Two local businessmen have filed separate complaints with the US Transportation Department over Hawaiian Airlines’ new policy in which passengers can no longer pre-select seats via the airline’s website or kiosk in its Pago Pago flights.

Hawaiian spokesperson Ann Botticelli told Samoa News on Tuesday that the airline had just finished a survey of the Pago Pago route and the survey “showed an increase in average passenger weight, which required us to redistribute weight in our Boeing 767 cabins to meet manufacturer’s guidelines.”

She said the weight redistribution includes limiting the number of adults per row, and reserving seats in certain rows on the airline’s Boeing 767 aircraft for children under the age of 13. (See Samoa News edition Sept. 28 for details).

It appears that not long after the local media reported on the new policy local businessmen Avamua Dave Haleck and Daniel R. King filed separate complaints with the USDOT Aviation Consumer Protection Division.

In his complaint, Avamua, a frequent flyer, brought to the federal agency’s attention what he calls “injustice” Hawaiian (HA) is “imposing on the travelers to and from American Samoa ONLY.”

“Besides having to endure high airfares due to the monopoly that exists with HA being the only carrier to the United States,” Avamua said the latest policy by not allowing seat selection when booking online on flights between Honolulu and Pago Pago “is discrimination in the truest sense of the word.”

He points out that it started with passengers to and from American Samoa being weighed at check in and now Hawaiian sets “new policy which targets travelers to American Samoa.” He said, that nowhere else in the Hawaiian system does it ask their passengers to be weighed and nowhere other than American Samoa flights can online seat selections not be made.

“This is how you spell D I S C I M I N A T I O N,” he declared.

In acknowledging the receipt of the complaint, USDOT says it “seeks to ensure that all airline passengers are treated fairly” and that complaints and comments from “consumers are helpful to us in determining whether the airlines are in compliance with our rules and to track trends or spot areas of concern that warrant further action.”

Avamua was also informed that his complaint will be assigned to an analyst for review “and you will receive a more detailed acknowledgment from us within a few days.”

USDOT Aviation Consumer Protection Division gave identical acknowledgment after receiving King’s complaint, in which King says that he booked and paid for a round trip from Hilo, Hawai’i to Pago Pago with seats selected for the flight.

“Three weeks after booking the flight, Hawaiian Air has just informed me they changed their policy and no longer have pre assigned seats to Pago Pago and seats will be assigned at check in,” he said. “How do I know if I will get the seat I paid for?”

“This seems very discriminatory since it only applies to flights to Pago Pago.
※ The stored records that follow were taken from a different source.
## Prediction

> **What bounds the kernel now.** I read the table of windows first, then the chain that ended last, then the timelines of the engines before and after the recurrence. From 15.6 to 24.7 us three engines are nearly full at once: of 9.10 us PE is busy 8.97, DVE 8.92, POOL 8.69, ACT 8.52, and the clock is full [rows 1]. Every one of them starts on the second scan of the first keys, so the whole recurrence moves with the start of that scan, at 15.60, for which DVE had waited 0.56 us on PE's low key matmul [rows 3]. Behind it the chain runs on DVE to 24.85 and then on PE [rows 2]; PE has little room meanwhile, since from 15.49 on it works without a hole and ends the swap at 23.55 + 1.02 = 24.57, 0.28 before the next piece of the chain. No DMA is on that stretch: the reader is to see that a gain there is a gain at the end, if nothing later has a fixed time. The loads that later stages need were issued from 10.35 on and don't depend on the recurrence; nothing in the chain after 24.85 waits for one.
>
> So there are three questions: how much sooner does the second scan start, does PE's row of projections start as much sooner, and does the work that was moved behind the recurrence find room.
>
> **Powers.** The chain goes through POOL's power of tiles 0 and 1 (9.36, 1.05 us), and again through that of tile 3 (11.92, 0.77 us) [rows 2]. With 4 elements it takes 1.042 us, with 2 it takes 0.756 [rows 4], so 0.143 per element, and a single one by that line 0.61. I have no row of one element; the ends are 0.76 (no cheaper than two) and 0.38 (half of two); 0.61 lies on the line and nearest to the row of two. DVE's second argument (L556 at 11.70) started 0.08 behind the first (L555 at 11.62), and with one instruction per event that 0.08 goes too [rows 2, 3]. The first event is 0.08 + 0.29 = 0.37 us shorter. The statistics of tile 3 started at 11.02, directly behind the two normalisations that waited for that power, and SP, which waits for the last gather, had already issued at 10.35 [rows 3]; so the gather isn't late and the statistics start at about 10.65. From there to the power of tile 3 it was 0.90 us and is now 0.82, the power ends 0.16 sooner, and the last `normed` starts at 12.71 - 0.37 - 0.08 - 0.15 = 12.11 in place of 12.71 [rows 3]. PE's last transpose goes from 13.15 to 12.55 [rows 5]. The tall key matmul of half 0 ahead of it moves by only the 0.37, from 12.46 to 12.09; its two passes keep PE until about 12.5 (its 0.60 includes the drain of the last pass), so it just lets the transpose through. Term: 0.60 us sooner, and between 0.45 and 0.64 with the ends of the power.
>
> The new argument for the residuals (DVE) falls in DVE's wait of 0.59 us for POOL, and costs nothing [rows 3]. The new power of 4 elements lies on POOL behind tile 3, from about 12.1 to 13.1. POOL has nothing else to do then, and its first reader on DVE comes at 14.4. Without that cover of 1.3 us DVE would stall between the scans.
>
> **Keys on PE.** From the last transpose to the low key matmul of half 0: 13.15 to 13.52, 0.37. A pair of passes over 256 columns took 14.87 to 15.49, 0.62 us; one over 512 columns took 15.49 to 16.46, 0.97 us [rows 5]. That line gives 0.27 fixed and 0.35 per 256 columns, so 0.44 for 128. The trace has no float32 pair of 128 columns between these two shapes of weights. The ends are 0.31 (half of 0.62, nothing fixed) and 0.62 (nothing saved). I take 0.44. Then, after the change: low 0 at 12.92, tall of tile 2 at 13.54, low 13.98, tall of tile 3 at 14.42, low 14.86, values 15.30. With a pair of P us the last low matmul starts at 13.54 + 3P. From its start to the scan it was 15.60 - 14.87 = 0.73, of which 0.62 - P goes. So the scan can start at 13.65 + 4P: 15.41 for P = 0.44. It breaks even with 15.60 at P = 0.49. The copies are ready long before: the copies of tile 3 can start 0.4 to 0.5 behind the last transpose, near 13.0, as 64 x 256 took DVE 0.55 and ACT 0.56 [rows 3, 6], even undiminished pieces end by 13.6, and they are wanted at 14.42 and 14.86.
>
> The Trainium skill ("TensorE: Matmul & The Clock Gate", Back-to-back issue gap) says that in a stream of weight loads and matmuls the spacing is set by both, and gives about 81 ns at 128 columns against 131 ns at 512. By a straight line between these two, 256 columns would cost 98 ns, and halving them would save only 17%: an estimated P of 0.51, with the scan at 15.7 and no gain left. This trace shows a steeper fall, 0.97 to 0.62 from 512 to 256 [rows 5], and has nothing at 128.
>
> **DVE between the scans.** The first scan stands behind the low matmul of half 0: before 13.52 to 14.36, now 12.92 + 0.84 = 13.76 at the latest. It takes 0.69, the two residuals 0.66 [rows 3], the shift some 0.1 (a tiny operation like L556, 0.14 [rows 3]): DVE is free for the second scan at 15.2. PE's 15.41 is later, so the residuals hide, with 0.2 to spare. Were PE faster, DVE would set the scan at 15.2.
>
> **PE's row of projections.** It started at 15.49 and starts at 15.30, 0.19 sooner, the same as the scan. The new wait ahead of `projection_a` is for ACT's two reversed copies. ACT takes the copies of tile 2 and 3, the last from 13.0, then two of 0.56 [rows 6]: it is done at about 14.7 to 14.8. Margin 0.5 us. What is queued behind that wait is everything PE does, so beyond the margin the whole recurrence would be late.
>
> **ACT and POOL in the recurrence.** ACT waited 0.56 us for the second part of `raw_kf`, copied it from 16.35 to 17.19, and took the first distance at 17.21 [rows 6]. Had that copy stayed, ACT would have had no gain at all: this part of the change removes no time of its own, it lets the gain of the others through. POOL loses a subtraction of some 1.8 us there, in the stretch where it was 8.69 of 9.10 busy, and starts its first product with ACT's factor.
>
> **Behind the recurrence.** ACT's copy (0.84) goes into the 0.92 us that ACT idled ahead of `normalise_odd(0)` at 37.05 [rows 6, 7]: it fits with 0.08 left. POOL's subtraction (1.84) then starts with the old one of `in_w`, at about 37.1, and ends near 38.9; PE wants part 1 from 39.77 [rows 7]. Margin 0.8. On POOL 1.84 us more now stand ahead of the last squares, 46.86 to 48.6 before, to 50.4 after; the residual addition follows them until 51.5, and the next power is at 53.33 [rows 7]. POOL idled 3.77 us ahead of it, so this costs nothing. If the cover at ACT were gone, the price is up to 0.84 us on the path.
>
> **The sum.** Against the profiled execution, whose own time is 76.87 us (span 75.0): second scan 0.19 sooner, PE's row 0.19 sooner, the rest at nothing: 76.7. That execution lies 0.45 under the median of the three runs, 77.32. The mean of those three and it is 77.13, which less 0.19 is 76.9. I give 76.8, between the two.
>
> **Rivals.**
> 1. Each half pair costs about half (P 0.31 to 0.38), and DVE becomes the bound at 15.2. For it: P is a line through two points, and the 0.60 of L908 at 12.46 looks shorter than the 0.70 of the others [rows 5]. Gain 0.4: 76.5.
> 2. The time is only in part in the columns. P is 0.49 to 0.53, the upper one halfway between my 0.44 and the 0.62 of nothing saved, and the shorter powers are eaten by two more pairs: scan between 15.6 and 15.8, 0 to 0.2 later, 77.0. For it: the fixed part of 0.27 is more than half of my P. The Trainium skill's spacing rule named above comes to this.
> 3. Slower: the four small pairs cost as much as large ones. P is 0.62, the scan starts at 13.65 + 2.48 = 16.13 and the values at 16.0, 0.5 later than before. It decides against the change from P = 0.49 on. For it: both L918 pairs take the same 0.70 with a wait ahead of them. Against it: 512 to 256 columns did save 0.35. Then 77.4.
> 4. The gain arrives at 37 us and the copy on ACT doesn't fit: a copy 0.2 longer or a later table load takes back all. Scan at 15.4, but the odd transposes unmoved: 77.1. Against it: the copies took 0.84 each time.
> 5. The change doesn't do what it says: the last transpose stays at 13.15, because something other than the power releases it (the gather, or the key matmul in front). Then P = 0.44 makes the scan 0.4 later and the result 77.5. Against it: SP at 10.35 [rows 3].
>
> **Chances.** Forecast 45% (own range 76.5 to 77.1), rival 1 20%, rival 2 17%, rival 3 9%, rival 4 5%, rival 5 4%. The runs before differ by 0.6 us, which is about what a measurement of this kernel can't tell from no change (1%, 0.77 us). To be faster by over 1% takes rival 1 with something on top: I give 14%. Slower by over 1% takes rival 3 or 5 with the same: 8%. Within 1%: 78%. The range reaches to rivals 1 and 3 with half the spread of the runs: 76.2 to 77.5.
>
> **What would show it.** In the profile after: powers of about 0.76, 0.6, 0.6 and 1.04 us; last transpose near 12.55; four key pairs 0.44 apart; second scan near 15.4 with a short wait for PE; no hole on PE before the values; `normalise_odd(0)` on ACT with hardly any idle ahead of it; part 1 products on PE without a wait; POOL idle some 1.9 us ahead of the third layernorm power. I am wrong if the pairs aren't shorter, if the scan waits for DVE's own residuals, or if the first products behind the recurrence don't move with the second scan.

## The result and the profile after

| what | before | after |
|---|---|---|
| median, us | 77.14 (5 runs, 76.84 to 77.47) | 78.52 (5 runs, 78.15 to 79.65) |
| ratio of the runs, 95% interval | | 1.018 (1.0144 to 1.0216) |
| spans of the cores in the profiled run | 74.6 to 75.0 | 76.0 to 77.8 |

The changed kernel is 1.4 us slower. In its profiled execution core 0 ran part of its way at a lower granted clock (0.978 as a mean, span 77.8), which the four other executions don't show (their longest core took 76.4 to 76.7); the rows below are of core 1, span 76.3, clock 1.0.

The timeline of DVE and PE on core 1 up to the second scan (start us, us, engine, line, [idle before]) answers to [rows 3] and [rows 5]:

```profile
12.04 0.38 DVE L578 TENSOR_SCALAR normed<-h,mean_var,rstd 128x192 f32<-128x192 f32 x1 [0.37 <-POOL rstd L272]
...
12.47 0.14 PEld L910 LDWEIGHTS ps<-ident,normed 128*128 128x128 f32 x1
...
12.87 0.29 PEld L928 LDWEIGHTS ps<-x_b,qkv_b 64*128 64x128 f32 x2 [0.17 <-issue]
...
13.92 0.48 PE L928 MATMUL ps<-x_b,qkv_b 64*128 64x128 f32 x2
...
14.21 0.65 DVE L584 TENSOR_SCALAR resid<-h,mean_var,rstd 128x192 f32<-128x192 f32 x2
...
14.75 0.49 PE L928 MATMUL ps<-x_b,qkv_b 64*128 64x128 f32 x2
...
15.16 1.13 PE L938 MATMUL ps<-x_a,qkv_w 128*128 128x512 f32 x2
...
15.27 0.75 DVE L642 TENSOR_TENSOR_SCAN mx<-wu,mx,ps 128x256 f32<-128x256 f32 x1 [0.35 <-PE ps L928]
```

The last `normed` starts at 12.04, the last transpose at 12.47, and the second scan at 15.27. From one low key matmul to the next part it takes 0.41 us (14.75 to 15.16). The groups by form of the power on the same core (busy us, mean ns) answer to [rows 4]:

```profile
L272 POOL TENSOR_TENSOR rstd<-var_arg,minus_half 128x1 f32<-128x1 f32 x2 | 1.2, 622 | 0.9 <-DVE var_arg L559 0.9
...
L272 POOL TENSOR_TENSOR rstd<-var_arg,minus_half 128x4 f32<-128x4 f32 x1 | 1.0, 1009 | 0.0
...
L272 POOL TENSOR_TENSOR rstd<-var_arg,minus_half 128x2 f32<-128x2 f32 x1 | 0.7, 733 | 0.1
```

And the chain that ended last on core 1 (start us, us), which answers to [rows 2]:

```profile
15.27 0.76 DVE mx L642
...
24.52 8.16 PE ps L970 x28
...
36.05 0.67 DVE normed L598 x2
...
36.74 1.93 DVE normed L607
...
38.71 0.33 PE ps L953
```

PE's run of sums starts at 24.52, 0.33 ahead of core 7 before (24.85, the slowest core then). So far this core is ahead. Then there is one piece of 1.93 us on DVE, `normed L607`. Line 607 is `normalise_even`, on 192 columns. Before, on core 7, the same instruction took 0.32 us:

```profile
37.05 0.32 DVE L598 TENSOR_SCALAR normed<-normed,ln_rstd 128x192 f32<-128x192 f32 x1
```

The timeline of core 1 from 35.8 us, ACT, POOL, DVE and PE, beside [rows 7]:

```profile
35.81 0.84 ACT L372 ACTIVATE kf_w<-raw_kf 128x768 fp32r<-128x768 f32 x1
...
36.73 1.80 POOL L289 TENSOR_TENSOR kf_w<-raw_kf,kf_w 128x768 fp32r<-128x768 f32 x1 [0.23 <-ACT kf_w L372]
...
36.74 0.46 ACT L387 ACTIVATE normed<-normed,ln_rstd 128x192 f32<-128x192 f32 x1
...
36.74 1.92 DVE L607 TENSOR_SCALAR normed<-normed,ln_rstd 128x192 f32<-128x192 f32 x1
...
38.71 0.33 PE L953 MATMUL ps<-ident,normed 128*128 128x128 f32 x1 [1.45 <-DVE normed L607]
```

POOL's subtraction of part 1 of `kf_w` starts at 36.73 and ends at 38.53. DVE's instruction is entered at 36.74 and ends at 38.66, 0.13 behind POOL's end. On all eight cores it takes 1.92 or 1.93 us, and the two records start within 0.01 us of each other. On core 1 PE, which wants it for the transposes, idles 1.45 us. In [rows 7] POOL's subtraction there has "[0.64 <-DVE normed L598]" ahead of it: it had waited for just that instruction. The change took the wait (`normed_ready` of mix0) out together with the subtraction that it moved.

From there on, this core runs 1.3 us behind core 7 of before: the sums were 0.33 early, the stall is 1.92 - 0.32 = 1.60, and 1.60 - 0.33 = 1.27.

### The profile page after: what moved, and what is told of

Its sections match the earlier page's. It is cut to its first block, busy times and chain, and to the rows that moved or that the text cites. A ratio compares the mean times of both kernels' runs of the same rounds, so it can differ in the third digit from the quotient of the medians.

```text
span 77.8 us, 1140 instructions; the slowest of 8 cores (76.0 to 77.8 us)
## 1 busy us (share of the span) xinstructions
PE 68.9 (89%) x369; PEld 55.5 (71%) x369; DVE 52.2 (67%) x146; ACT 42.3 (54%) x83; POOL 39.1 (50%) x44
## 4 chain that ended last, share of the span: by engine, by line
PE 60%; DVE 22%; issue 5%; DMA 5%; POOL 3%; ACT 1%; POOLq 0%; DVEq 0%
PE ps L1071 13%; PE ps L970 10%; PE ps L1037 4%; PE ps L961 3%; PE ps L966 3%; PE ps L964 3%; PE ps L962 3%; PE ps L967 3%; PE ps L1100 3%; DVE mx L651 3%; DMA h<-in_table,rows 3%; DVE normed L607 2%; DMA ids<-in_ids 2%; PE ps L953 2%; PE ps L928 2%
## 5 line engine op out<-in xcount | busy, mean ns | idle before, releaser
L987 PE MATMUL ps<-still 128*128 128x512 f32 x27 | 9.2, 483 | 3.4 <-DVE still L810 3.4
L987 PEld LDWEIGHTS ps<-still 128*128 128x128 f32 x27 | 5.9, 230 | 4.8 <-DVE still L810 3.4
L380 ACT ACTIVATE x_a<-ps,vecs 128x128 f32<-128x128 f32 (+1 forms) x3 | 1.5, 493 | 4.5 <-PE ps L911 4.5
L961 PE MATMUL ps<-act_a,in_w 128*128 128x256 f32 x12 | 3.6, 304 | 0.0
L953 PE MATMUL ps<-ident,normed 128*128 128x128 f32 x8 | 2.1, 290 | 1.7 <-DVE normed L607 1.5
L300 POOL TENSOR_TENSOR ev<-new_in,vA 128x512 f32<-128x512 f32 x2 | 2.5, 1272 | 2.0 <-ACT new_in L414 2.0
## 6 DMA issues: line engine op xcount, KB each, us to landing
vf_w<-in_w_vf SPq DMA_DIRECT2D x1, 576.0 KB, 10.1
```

My seat selection from Hilo to Honolulu is unchanged,” he said, adding that Hawaiian Air is the only flight to Pago Pago “and most passengers are of Samoan descent which also begs the question of discrimination since Hawaiian Air has a long history of inadequate service to Pago Pago as the monopoly carrier.”

At least two other local residents have also filed with USDOT complaints against Hawaiian Air, and one of them didn’t want to be identified in the Samoa News story, while the other could not be reached for comment by press time.